I asked about the expense. The teachers in my car all agreed that going to Mecca was very expensive and although it is one of the 5 requirements of being a Muslim, they were all praying that some day they would be rich enough to afford to go and then return and put on a big feast and give presents to hundreds of people. And I do mean hundreds. There were about 75 people in my group and as we approached each house, we would wait for the group in front of us to be finished and then we would join the food line and then go to the prayer place. I know several days are set aside for the celebrations. When I got home and showed my ibu-mama all my loot (and gave her the food and dishes) she showed me that the night before she had been to one of the homes and had the same presents.
And I should also tell you that we stopped at a mosque so that the teachers could do one of the 5 daily ritual washings and kneeling and bowing prayers before we continued on our journey to pray at the individual houses.
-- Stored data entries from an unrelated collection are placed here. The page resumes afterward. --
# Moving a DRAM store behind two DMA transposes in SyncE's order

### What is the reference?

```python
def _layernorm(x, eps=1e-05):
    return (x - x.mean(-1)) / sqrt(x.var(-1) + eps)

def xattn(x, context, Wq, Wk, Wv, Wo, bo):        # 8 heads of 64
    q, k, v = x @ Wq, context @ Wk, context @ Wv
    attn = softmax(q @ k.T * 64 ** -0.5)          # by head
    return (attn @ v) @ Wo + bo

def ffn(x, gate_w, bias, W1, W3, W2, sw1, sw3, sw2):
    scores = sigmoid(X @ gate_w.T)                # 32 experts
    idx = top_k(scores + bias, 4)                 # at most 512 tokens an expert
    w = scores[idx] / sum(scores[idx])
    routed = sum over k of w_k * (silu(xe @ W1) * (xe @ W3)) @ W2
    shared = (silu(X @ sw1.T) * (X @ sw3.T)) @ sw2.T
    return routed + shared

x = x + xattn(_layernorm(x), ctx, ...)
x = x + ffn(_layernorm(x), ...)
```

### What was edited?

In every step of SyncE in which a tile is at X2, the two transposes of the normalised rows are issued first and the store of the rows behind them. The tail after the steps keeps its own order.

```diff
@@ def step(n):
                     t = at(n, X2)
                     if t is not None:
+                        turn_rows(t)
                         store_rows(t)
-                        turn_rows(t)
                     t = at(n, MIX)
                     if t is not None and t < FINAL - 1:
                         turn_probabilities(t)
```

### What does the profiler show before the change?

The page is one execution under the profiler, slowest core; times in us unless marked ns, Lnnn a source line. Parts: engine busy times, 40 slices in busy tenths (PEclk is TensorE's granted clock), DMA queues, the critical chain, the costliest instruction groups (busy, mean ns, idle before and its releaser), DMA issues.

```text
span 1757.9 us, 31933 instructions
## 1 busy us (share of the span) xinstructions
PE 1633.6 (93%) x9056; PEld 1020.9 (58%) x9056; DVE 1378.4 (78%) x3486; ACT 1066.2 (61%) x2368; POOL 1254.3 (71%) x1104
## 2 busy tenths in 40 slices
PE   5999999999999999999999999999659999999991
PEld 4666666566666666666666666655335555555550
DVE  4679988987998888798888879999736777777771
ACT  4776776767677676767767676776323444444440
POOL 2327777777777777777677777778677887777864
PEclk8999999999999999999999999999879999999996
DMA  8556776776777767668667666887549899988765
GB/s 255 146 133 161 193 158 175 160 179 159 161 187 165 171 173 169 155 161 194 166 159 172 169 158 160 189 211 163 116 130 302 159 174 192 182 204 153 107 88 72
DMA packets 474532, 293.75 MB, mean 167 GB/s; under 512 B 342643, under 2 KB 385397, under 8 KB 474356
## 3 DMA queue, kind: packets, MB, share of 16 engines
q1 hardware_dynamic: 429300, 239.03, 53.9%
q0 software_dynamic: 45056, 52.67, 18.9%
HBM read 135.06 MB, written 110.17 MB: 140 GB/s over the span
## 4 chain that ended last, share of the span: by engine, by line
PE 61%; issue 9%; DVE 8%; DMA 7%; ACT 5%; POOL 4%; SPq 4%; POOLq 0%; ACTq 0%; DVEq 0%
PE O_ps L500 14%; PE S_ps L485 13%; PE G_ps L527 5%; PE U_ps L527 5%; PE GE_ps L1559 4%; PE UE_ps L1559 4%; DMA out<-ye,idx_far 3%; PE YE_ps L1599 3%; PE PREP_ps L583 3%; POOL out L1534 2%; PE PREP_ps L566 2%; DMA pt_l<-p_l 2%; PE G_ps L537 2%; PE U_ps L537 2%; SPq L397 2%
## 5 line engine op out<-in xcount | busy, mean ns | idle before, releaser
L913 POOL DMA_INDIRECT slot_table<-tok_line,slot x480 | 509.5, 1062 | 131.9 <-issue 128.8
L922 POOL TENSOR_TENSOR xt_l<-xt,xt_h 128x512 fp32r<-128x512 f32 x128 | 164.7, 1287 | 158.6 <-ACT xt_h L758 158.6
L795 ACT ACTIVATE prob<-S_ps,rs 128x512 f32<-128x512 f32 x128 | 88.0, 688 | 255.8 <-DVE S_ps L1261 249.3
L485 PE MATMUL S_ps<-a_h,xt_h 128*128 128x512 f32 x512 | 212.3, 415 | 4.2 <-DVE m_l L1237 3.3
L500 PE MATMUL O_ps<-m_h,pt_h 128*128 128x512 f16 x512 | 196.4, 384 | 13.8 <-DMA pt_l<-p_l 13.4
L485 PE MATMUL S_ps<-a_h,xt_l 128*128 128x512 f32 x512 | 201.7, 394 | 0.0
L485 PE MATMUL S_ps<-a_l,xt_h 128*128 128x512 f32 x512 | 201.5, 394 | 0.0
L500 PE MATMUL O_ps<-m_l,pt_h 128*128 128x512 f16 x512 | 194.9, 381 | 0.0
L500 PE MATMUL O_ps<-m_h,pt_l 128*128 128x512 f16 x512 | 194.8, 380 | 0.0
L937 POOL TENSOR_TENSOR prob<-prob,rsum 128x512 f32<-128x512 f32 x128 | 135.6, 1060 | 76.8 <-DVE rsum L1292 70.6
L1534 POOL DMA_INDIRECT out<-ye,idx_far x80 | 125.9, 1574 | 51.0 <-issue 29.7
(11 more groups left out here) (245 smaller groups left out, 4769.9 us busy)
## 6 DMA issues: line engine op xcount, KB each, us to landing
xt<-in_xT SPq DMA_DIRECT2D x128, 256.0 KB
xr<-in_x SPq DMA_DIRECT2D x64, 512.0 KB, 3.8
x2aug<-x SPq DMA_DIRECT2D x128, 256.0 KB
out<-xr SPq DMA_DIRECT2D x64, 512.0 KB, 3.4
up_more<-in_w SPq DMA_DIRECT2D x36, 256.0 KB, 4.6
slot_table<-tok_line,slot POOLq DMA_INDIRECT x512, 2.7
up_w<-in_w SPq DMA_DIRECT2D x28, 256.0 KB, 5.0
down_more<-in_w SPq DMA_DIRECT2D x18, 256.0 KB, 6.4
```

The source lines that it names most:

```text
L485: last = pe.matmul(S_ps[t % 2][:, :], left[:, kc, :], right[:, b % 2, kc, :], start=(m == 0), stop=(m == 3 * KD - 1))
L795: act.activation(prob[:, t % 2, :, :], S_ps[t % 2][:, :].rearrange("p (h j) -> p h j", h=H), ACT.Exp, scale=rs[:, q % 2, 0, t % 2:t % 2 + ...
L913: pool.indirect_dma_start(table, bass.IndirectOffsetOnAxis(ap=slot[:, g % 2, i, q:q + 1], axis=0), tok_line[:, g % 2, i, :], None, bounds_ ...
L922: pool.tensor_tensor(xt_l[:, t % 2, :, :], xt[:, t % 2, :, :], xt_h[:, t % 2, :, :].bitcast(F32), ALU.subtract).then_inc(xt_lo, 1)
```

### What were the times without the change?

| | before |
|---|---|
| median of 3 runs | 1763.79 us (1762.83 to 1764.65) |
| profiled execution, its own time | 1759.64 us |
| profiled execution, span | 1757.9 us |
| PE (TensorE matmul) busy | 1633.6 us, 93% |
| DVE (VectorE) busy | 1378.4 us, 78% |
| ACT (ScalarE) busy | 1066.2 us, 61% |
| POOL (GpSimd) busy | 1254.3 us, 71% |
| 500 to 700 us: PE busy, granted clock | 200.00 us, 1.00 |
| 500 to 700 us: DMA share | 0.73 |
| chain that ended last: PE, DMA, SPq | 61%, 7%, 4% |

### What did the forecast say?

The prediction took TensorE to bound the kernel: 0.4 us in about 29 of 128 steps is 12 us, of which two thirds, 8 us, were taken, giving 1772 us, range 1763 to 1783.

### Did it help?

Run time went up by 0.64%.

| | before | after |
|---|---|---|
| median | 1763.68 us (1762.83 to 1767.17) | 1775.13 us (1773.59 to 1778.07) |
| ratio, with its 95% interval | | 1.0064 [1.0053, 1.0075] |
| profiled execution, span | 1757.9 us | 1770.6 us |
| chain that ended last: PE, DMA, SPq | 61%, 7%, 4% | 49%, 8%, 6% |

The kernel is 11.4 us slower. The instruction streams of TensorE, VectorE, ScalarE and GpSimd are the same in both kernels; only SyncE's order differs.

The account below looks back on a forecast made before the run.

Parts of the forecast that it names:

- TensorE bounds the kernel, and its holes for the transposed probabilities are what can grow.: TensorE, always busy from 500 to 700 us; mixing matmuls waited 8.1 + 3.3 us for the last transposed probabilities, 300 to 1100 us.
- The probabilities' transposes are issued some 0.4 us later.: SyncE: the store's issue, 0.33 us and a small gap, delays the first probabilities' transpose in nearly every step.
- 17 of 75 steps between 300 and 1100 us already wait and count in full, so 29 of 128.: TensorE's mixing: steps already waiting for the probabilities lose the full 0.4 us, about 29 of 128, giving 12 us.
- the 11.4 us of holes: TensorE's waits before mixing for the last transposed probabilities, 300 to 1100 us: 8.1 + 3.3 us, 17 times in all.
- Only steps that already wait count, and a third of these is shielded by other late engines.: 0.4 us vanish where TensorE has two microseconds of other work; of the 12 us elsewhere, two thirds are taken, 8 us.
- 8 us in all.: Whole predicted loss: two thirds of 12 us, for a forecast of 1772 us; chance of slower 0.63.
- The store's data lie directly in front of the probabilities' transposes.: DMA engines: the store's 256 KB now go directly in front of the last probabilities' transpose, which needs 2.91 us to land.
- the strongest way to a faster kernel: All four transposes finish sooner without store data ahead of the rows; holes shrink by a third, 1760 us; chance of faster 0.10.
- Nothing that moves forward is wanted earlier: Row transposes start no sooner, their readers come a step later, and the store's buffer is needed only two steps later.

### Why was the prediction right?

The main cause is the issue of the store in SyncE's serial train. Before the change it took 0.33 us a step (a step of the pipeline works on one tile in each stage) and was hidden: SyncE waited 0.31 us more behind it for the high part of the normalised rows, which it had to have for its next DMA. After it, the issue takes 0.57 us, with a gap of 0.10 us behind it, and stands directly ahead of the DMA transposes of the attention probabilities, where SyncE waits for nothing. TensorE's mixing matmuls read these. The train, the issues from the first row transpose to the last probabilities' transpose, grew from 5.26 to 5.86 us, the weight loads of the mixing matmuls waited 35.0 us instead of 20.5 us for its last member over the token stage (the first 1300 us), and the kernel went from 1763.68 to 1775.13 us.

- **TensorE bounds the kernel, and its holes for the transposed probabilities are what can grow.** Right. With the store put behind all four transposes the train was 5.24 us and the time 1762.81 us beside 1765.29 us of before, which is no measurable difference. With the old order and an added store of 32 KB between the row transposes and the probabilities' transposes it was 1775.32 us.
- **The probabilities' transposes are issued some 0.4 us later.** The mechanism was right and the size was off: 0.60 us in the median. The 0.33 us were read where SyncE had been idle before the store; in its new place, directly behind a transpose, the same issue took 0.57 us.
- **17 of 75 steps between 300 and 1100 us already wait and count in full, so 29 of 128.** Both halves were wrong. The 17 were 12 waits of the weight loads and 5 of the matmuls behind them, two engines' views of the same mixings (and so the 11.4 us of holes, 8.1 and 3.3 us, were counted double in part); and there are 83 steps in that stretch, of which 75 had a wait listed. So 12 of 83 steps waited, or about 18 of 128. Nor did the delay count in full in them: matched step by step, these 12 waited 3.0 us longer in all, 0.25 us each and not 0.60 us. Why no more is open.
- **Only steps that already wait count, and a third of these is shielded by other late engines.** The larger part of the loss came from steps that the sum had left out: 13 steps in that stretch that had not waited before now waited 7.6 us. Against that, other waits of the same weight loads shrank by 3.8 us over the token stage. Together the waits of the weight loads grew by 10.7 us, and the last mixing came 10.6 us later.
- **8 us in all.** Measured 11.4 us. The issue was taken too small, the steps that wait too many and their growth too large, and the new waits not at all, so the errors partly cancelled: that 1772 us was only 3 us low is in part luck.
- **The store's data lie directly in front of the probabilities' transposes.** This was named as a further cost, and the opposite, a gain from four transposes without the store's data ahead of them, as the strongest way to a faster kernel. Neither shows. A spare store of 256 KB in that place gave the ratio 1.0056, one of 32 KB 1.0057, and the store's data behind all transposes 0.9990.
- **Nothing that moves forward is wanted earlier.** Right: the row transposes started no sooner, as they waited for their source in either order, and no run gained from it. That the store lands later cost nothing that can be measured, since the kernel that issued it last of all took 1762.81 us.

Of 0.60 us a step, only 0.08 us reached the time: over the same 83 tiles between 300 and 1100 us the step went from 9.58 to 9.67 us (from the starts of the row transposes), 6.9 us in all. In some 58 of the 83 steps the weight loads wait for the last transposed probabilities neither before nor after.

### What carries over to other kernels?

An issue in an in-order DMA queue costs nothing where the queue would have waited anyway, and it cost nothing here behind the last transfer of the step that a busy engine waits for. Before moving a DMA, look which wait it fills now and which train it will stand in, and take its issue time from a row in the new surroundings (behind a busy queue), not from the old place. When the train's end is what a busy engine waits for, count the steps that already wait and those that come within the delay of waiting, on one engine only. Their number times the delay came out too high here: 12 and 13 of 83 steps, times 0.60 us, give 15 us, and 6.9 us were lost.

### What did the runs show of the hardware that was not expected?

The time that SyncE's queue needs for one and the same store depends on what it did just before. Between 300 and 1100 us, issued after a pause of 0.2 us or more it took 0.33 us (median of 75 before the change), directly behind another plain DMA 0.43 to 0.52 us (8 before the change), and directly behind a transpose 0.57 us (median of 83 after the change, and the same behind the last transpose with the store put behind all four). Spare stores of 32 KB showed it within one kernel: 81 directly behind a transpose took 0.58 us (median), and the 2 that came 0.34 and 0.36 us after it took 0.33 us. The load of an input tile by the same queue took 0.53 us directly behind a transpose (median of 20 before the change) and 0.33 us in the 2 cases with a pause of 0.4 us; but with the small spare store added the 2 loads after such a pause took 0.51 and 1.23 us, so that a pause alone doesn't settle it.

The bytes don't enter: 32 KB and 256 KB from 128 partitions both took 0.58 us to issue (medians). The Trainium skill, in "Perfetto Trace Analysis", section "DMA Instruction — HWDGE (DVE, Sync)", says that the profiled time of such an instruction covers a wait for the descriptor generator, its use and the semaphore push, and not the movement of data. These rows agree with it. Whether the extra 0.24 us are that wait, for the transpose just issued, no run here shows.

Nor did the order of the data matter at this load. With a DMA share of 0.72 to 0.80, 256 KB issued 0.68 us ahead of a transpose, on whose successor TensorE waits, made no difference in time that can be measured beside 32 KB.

The people who teach at my school live anywhere from a few minutes to an hour away from the school. The teachers in my car were impressed when I pointed out where I had walked. I could have made it on foot to 3 different homes, if I had directions, but the other 3 were way too far away. But then I would have missed the whole “group” thing. All the teachers were wearing their blue uniforms and jilbabs. I have figured out which days are tan days and which days are blue days and generally I wear something that blends in with the group. And of course, I wear the appropriate color jilbab. As we approached each house we could see the sea of blue that showed that the other teachers had already made it there.
After the last stop the teachers in my car asked me to teach them an English song that they could teach their children. I taught them, “One little, two little, three little Indians.” I probably should have said “native Americans,’ oh well. I needed a very simple song that they could remember. The whole car was laughing when they tried to sing it really fast and then tried to sing it backwards (10, 9, 8…)
The teachers asked me about the snowflakes and I had some pre-made as examples in my backpack. They asked if they could take them home! Who would have thought that recycling scrap paper into paper snowflakes would be such a fascinating thing!
Love and hugs and jingle bells and candy canes to all of you!